3. Arranging Slaves into Polling Cycles

In this section, we design a multicycle scheduling scheme with low computational complexity to minimize $M_{k}^{f i}$ constrained with deadlines of slaves in the $F N_{i}$ . Let ${M_{k}^{f i}}_{k = 1}^{T_{β_{i}}^{f i} / T_{1}^{f i}}$ present the number sequence of slaves to be polled in $T_{β_{i}}^{f i} / T_{1}^{f i}$ primary convergecast cycles. $M_{\max}^{f i}$ presents the upbound of $M_{k}^{f i}$ . Let $g_{j}$ denote the number of slaves with update rate $T_{j}^{f i}$ in the $F N_{i} (1 \leq j \leq β_{i})$ .

Theorem 1.

The lower bound of $M_{\max}^{f i}$ is $⌈\sum_{j = 1}^{β_{i}} (g_{j} / (T_{j}^{f i} / T_{1}^{f i}))⌉$ .

Proof.

In the polling cycle of $F N_{i}$ , a slave with update rate $T_{j}^{f i} (1 \leq j \leq β_{i})$ should be polled at least once every $T_{j}^{f i} / T_{1}^{f i}$ polling cycles, and the minimal number of time slots for the master to update the slaves is $T_{β_{j}}^{f i} / T_{j}^{f i}$ in the polling cycle.
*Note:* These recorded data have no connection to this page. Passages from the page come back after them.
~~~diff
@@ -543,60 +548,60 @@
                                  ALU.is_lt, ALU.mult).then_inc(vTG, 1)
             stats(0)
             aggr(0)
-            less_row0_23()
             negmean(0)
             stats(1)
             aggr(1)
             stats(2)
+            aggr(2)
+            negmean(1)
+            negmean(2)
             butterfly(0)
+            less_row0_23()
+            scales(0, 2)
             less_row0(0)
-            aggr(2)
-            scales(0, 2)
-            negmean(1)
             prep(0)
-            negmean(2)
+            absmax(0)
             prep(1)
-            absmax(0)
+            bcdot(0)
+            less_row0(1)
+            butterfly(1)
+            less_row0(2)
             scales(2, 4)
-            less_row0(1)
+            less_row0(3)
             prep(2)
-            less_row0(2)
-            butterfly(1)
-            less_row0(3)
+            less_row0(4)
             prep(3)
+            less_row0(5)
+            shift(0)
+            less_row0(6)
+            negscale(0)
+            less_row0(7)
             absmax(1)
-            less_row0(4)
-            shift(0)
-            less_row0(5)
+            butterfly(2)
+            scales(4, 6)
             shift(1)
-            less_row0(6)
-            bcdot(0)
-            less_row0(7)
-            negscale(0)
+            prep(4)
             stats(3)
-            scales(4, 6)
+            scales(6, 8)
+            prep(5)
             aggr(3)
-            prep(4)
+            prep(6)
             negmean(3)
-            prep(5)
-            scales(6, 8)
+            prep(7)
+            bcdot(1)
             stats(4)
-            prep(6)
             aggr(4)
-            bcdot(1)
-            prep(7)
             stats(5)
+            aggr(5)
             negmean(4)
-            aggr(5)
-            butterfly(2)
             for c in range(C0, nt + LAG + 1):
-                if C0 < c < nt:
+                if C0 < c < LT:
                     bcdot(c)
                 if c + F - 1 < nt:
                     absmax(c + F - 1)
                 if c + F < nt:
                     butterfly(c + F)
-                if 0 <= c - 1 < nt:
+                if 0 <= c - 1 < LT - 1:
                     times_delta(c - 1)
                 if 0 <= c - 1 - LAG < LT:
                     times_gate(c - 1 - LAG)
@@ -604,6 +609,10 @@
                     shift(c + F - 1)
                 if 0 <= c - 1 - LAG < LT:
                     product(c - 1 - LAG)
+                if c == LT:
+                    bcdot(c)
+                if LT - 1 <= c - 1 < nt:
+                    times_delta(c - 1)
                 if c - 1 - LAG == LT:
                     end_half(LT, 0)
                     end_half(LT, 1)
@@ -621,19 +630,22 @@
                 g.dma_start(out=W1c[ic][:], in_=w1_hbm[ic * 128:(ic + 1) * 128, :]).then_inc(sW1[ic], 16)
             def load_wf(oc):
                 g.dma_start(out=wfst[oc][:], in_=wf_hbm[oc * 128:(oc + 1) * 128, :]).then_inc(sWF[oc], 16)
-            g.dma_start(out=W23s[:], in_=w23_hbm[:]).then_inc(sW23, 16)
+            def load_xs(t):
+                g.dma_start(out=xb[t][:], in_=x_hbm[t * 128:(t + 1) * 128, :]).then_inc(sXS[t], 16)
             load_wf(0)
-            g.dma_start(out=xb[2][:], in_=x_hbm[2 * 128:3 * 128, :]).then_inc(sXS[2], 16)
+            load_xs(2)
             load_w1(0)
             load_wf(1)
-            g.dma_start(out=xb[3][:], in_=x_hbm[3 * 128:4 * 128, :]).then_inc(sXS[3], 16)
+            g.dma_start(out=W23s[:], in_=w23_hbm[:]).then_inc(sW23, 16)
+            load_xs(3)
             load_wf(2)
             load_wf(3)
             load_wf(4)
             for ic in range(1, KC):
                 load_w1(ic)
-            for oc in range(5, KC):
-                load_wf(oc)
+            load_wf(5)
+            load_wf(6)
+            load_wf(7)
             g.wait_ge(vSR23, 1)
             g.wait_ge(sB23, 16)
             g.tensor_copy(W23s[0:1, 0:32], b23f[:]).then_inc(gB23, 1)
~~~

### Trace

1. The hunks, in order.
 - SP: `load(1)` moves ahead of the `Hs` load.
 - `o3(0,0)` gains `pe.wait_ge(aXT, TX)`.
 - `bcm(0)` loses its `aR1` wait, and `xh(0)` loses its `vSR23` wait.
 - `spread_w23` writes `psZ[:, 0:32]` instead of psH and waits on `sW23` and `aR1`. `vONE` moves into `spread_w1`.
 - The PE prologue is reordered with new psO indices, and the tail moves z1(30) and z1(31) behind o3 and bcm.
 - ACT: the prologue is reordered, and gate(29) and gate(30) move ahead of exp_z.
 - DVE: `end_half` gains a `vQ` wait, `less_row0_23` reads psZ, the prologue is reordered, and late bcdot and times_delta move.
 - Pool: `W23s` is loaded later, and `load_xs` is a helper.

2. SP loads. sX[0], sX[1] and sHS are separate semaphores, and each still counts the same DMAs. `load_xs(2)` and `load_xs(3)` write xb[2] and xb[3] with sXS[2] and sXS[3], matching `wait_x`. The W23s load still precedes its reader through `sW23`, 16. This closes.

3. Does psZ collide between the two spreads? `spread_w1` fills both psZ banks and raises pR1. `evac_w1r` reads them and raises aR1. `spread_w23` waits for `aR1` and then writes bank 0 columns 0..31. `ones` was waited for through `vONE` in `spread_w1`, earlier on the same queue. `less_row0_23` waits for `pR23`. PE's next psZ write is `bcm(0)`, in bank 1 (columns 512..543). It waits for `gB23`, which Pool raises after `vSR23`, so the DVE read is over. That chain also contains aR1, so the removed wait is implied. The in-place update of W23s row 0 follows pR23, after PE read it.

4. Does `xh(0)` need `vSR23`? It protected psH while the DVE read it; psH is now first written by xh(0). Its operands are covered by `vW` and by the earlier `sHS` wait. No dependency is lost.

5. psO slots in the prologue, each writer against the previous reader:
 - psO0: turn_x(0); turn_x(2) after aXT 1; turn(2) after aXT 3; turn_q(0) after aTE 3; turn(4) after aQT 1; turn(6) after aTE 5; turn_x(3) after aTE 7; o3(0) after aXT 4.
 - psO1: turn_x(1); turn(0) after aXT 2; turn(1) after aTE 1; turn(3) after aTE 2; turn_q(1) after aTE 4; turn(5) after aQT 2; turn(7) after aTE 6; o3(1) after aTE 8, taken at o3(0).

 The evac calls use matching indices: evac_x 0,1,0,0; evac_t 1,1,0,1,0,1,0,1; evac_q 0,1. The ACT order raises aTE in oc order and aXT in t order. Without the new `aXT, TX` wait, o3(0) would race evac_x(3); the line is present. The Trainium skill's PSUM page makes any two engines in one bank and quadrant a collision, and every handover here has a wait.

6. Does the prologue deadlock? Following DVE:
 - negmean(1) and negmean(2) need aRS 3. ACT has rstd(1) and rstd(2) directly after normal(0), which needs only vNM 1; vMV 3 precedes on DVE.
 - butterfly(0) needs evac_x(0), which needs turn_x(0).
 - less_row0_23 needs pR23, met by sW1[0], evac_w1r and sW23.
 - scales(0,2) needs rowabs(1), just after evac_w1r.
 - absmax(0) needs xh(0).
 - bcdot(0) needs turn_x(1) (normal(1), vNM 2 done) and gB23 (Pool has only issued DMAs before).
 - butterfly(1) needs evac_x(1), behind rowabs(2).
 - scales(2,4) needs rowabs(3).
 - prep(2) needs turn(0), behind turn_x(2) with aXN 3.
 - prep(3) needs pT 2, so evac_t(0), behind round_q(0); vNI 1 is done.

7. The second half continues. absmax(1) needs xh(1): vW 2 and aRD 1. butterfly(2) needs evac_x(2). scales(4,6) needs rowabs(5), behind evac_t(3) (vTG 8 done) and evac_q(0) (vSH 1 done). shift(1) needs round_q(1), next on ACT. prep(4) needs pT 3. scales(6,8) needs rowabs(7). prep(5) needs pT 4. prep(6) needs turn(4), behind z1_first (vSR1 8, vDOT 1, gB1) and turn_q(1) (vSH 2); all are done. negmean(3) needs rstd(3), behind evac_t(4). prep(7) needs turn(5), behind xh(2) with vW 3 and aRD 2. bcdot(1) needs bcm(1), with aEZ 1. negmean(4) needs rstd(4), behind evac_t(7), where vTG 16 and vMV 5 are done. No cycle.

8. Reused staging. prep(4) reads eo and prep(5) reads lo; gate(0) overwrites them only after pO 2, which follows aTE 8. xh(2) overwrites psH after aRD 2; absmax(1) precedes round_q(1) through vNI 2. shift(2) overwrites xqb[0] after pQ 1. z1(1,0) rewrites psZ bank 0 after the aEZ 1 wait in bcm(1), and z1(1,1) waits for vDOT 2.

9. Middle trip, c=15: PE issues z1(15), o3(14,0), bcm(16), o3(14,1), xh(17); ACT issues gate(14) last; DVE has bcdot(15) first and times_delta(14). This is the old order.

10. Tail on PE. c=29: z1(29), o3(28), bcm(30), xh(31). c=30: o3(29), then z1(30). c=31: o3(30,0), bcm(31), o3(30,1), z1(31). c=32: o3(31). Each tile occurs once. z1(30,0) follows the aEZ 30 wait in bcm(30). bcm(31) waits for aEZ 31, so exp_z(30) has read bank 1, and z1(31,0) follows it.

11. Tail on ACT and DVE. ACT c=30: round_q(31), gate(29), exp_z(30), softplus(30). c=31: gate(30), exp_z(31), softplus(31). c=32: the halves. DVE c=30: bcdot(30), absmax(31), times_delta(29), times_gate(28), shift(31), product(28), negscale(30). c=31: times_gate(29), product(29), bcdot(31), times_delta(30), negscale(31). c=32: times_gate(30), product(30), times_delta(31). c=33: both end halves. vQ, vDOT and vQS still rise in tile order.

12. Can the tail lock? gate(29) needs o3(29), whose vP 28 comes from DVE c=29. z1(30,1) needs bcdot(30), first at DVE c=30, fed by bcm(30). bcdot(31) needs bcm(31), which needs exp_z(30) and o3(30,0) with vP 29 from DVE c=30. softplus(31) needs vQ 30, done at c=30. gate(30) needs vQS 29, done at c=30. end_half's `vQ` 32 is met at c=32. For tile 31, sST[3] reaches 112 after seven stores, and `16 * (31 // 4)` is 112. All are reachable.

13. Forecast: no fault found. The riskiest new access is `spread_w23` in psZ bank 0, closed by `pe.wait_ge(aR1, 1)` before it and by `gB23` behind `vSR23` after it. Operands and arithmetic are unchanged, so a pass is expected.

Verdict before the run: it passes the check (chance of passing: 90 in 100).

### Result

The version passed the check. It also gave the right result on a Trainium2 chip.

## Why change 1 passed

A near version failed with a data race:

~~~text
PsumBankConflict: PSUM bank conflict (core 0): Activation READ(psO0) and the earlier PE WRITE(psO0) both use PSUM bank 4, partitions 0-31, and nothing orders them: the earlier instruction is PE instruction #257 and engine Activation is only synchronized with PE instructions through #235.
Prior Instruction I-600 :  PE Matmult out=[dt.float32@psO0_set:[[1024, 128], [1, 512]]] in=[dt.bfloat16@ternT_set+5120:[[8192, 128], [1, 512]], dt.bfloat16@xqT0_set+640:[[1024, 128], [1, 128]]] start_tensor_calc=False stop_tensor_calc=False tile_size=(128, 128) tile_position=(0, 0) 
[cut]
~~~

The minimal number of total time slots by which the master updates all slaves should be $\sum_{j = 1}^{β_{j}} (T_{j}^{f i} / T_{1}^{f i}) g_{j}$ . The number of polling cycles in a convergecast cycle is $T_{β_{j}}^{f i} / T_{1}^{f i}$ , and there are at least average $\sum_{j = 1}^{β_{i}} (T_{β_{i}}^{f i} / T_{j}^{f i}) g_{j}$ slaves to be polled in a polling cycle. There is one or more primary cycles in which at least $⌈\sum_{j = 1}^{β_{i}} (g_{j} / (T_{j}^{f i} / T_{1}^{f i}))⌉$ slaves should be polled.

Proof is finished.

Theorem 2.

If $M_{\max}^{f i} = ⌈\sum_{j = 1}^{β_{i}} (g_{j} / (T_{j}^{f i} / T_{1}^{f i}))⌉$ , all slaves in $F N_{i}$ can be scheduled in a convergecast cycle.

Proof.

Consider

\begin{matrix} M_{\max}^{f i} = ⌈\sum_{j = 1}^{β_{i}} ‍ \frac{g_{j}}{T_{j}^{f i} / T_{1}^{f i}}⌉ \geq \sum_{j = 1}^{β_{i}} ‍ \frac{T_{1}^{f i}}{T_{j}^{f i}} g_{j}, \\ M_{\max}^{f i} \frac{T_{β_{i}}^{f i}}{T_{1}^{f i}} \geq \sum_{j = 1}^{β_{i}} ‍ \frac{T_{β_{i}}^{f i}}{T_{j}^{f i}} g_{j} = \frac{T_{β_{i}}}{T_{β_{i} - 1}} \sum_{j = 1}^{β_{i} - 1} ‍ \frac{T_{β_{i} - 1}}{T_{j}} g_{j} + g_{β_{i}}, \end{matrix}

(1)

and we have

\begin{matrix} \frac{T_{β_{i}}}{T_{β_{i} - 1}} (\frac{T_{β_{i} - 1}}{T_{1}} M_{\max}^{f i} - \sum_{j = 1}^{β_{i} - 1} ‍ \frac{T_{β_{i} - 1}}{T_{j}} g_{j}) \geq g_{β_{i}} . \end{matrix}

(2)

Consider $T_{j + 1}^{f i} / T_{j}^{f i} \geq 2$ ; formula (2) means the slaves in $β_{i}$ th group can be scheduled if the other $β_{i} - 1$ ones can be done. Similarly, we can conclude that $β_{i}$ th group can be scheduled if the 1th ones can be done. That is true.

Proof is finished.

Based on Theorems 1 and 2, we can arrange slaves into polling cycles as Algorithm 3, in which the maximum number of slaves to be polled in the polling cycles is minimized.

Algorithm 3.

Multicycle scheduling algorithm is as follows.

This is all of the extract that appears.